[WORK ORDER] The records below are to be transcribed exactly as they appear.

[Items from a dataset]
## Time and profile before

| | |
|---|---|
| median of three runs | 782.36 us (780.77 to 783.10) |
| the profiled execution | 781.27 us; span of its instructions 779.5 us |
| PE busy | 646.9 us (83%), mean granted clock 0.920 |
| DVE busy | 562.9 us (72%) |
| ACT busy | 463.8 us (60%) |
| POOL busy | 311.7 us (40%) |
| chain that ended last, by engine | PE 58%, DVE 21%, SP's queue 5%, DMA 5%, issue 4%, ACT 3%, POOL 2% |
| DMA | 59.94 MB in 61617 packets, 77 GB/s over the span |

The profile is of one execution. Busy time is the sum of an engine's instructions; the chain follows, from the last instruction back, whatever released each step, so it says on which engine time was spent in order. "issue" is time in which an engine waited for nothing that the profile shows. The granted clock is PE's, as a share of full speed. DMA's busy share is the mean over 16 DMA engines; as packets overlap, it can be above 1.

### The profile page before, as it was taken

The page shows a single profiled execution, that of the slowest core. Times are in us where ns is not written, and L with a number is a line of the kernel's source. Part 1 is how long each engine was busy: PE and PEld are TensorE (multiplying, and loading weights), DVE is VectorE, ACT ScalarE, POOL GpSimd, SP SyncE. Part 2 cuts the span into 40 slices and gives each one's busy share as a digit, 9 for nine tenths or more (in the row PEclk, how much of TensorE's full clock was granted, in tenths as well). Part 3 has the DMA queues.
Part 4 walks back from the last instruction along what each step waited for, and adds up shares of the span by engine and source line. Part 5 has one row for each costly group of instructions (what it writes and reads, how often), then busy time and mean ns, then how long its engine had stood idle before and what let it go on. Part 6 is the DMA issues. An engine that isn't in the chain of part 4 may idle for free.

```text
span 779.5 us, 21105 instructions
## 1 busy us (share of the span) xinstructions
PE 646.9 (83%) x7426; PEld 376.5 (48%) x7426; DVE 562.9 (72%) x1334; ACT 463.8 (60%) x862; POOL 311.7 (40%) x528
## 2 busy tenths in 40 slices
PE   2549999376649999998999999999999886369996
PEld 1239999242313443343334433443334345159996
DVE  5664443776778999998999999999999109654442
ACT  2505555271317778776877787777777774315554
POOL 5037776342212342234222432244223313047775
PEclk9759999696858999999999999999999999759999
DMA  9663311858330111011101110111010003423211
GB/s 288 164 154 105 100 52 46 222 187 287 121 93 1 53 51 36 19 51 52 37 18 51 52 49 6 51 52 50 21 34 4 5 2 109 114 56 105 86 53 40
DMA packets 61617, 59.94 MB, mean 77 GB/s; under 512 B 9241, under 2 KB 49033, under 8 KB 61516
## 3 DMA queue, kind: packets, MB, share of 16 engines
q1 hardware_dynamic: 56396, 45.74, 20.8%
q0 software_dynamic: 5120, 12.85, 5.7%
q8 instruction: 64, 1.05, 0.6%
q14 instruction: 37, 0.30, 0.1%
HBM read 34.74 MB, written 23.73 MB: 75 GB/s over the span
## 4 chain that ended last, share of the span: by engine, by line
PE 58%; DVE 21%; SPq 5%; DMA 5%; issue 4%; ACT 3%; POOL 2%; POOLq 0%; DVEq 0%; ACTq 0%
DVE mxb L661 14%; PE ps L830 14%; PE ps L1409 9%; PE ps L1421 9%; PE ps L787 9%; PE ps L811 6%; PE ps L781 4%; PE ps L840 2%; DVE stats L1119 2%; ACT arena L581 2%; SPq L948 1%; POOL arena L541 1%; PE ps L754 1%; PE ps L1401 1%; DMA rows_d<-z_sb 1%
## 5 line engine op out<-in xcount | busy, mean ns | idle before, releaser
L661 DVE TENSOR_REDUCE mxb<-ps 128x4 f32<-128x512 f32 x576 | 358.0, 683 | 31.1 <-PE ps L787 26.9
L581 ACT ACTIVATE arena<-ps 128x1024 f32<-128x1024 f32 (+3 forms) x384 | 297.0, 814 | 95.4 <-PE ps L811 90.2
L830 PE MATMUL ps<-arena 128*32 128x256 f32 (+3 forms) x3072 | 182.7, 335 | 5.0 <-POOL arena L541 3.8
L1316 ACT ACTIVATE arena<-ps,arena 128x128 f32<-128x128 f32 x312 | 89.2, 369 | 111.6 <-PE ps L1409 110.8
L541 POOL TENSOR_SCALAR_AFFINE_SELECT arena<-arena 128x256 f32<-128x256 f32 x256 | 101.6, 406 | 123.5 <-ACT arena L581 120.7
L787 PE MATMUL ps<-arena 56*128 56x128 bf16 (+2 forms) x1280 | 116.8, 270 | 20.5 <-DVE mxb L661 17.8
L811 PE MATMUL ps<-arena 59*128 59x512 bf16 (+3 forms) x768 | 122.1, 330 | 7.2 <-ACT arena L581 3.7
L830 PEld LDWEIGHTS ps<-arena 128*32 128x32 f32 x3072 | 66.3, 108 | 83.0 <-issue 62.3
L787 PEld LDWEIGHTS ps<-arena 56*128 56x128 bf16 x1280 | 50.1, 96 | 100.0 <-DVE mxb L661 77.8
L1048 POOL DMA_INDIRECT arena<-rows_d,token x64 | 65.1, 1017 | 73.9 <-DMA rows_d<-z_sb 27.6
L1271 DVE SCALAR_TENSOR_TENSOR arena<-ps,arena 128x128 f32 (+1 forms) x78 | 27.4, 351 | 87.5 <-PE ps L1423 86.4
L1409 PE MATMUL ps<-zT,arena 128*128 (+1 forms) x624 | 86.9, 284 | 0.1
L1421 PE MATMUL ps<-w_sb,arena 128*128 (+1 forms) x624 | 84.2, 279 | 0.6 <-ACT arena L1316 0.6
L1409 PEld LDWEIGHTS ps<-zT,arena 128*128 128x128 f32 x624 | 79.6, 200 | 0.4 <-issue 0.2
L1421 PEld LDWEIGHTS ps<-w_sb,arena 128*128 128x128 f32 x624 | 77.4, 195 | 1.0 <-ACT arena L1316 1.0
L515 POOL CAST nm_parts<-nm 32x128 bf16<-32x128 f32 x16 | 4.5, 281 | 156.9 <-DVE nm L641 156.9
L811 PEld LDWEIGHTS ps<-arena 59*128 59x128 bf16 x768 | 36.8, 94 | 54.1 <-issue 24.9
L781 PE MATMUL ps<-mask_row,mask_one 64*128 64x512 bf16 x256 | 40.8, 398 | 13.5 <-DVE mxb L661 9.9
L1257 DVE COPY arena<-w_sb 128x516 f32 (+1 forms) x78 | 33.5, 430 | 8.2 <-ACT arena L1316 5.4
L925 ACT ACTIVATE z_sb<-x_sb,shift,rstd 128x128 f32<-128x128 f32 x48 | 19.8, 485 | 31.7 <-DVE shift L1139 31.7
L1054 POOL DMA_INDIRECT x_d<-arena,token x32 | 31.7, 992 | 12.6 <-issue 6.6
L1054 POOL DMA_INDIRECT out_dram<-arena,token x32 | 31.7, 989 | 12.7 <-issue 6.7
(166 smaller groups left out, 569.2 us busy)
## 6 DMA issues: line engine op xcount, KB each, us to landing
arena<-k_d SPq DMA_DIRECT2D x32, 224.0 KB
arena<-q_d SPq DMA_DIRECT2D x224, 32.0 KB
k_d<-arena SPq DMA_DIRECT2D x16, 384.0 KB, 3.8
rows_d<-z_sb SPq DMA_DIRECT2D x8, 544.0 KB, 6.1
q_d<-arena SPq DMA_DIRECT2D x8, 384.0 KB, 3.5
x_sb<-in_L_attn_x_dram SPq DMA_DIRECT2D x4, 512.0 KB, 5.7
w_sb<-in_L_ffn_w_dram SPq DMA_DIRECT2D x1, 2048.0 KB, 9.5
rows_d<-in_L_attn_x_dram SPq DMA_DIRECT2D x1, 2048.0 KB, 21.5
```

[RESPONSE AREA]
## Time and profile before

| | |
|---|---|
| median of three runs | 782.36 us (780.77 to 783.10) |
| the profiled execution | 781.27 us; span of its instructions 779.5 us |
| PE busy | 646.9 us (83%), mean granted clock 0.920 |
| DVE busy | 562.9 us (72%) |
| ACT busy | 463.8 us (60%) |
| POOL busy | 311.7 us (40%) |
| chain that ended last, by engine | PE 58%, DVE 21%, SP's queue 5%, DMA 5%, issue 4%, ACT 3%, POOL 2% |
| DMA | 59.94 MB in 61617 packets, 77 GB/s over the span |

The profile is of one execution. Busy time is the sum of an engine's instructions; the chain follows, from the last instruction back, whatever released each step, so it says on which engine time was spent in order. "issue" is time in which an engine waited for nothing that the profile shows. The granted clock is PE's, as a share of full speed. DMA's busy share is the mean over 16 DMA engines; as packets overlap, it can be above 1.

### The profile page before, as it was taken

The page shows a single profiled execution, that of the slowest core. Times are in us where ns is not written, and L with a number is a line of the kernel's source. Part 1 is how long each engine was busy: PE and PEld are TensorE (multiplying, and loading weights), DVE is VectorE, ACT ScalarE, POOL GpSimd, SP SyncE. Part 2 cuts the span into 40 slices and gives each one's busy share as a digit, 9 for nine tenths or more (in the row PEclk, how much of TensorE's full clock was granted, in tenths as well). Part 3 has the DMA queues.
Part 4 walks back from the last instruction along what each step waited for, and adds up shares of the span by engine and source line. Part 5 has one row for each costly group of instructions (what it writes and reads, how often), then busy time and mean ns, then how long its engine had stood idle before and what let it go on. Part 6 is the DMA issues. An engine that isn't in the chain of part 4 may idle for free.

```text
span 779.5 us, 21105 instructions
## 1 busy us (share of the span) xinstructions
PE 646.9 (83%) x7426; PEld 376.5 (48%) x7426; DVE 562.9 (72%) x1334; ACT 463.8 (60%) x862; POOL 311.7 (40%) x528
## 2 busy tenths in 40 slices
PE   2549999376649999998999999999999886369996
PEld 1239999242313443343334433443334345159996
DVE  5664443776778999998999999999999109654442
ACT  2505555271317778776877787777777774315554
POOL 5037776342212342234222432244223313047775
PEclk9759999696858999999999999999999999759999
DMA  9663311858330111011101110111010003423211
GB/s 288 164 154 105 100 52 46 222 187 287 121 93 1 53 51 36 19 51 52 37 18 51 52 49 6 51 52 50 21 34 4 5 2 109 114 56 105 86 53 40
DMA packets 61617, 59.94 MB, mean 77 GB/s; under 512 B 9241, under 2 KB 49033, under 8 KB 61516
## 3 DMA queue, kind: packets, MB, share of 16 engines
q1 hardware_dynamic: 56396, 45.74, 20.8%
q0 software_dynamic: 5120, 12.85, 5.7%
q8 instruction: 64, 1.05, 0.6%
q14 instruction: 37, 0.30, 0.1%
HBM read 34.74 MB, written 23.73 MB: 75 GB/s over the span
## 4 chain that ended last, share of the span: by engine, by line
PE 58%; DVE 21%; SPq 5%; DMA 5%; issue 4%; ACT 3%; POOL 2%; POOLq 0%; DVEq 0%; ACTq 0%
DVE mxb L661 14%; PE ps L830 14%; PE ps L1409 9%; PE ps L1421 9%; PE ps L787 9%; PE ps L811 6%; PE ps L781 4%; PE ps L840 2%; DVE stats L1119 2%; ACT arena L581 2%; SPq L948 1%; POOL arena L541 1%; PE ps L754 1%; PE ps L1401 1%; DMA rows_d<-z_sb 1%
## 5 line engine op out<-in xcount | busy, mean ns | idle before, releaser
L661 DVE TENSOR_REDUCE mxb<-ps 128x4 f32<-128x512 f32 x576 | 358.0, 683 | 31.1 <-PE ps L787 26.9
L581 ACT ACTIVATE arena<-ps 128x1024 f32<-128x1024 f32 (+3 forms) x384 | 297.0, 814 | 95.4 <-PE ps L811 90.2
L830 PE MATMUL ps<-arena 128*32 128x256 f32 (+3 forms) x3072 | 182.7, 335 | 5.0 <-POOL arena L541 3.8
L1316 ACT ACTIVATE arena<-ps,arena 128x128 f32<-128x128 f32 x312 | 89.2, 369 | 111.6 <-PE ps L1409 110.8
L541 POOL TENSOR_SCALAR_AFFINE_SELECT arena<-arena 128x256 f32<-128x256 f32 x256 | 101.6, 406 | 123.5 <-ACT arena L581 120.7
L787 PE MATMUL ps<-arena 56*128 56x128 bf16 (+2 forms) x1280 | 116.8, 270 | 20.5 <-DVE mxb L661 17.8
L811 PE MATMUL ps<-arena 59*128 59x512 bf16 (+3 forms) x768 | 122.1, 330 | 7.2 <-ACT arena L581 3.7
L830 PEld LDWEIGHTS ps<-arena 128*32 128x32 f32 x3072 | 66.3, 108 | 83.0 <-issue 62.3
L787 PEld LDWEIGHTS ps<-arena 56*128 56x128 bf16 x1280 | 50.1, 96 | 100.0 <-DVE mxb L661 77.8
L1048 POOL DMA_INDIRECT arena<-rows_d,token x64 | 65.1, 1017 | 73.9 <-DMA rows_d<-z_sb 27.6
L1271 DVE SCALAR_TENSOR_TENSOR arena<-ps,arena 128x128 f32 (+1 forms) x78 | 27.4, 351 | 87.5 <-PE ps L1423 86.4
L1409 PE MATMUL ps<-zT,arena 128*128 (+1 forms) x624 | 86.9, 284 | 0.1
L1421 PE MATMUL ps<-w_sb,arena 128*128 (+1 forms) x624 | 84.2, 279 | 0.6 <-ACT arena L1316 0.6
L1409 PEld LDWEIGHTS ps<-zT,arena 128*128 128x128 f32 x624 | 79.6, 200 | 0.4 <-issue 0.2
L1421 PEld LDWEIGHTS ps<-w_sb,arena 128*128 128x128 f32 x624 | 77.4, 195 | 1.0 <-ACT arena L1316 1.0
L515 POOL CAST nm_parts<-nm 32x128 bf16<-32x128 f32 x16 | 4.5, 281 | 156.9 <-DVE nm L641 156.9
L811 PEld LDWEIGHTS ps<-arena 59*128 59x128 bf16 x768 | 36.8, 94 | 54.1 <-issue 24.9
L781 PE MATMUL ps<-mask_row,mask_one 64*128 64x512 bf16 x256 | 40.8, 398 | 13.5 <-DVE mxb L661 9.9
L1257 DVE COPY arena<-w_sb 128x516 f32 (+1 forms) x78 | 33.5, 430 | 8.2 <-ACT arena L1316 5.4
L925 ACT ACTIVATE z_sb<-x_sb,shift,rstd 128x128 f32<-128x128 f32 x48 | 19.8, 485 | 31.7 <-DVE shift L1139 31.7
L1054 POOL DMA_INDIRECT x_d<-arena,token x32 | 31.7, 992 | 12.6 <-issue 6.6
L1054 POOL DMA_INDIRECT out_dram<-arena,token x32 | 31.7, 989 | 12.7 <-issue 6.7
(166 smaller groups left out, 569.2 us busy)
## 6 DMA issues: line engine op xcount, KB each, us to landing
arena<-k_d SPq DMA_DIRECT2D x32, 224.0 KB
arena<-q_d SPq DMA_DIRECT2D x224, 32.0 KB
k_d<-arena SPq DMA_DIRECT2D x16, 384.0 KB, 3.8
rows_d<-z_sb SPq DMA_DIRECT2D x8, 544.0 KB, 6.1
q_d<-arena SPq DMA_DIRECT2D x8, 384.0 KB, 3.5
x_sb<-in_L_attn_x_dram SPq DMA_DIRECT2D x4, 512.0 KB, 5.7
w_sb<-in_L_ffn_w_dram SPq DMA_DIRECT2D x1, 2048.0 KB, 9.5
rows_d<-in_L_attn_x_dram SPq DMA_DIRECT2D x1, 2048.0 KB, 21.5
```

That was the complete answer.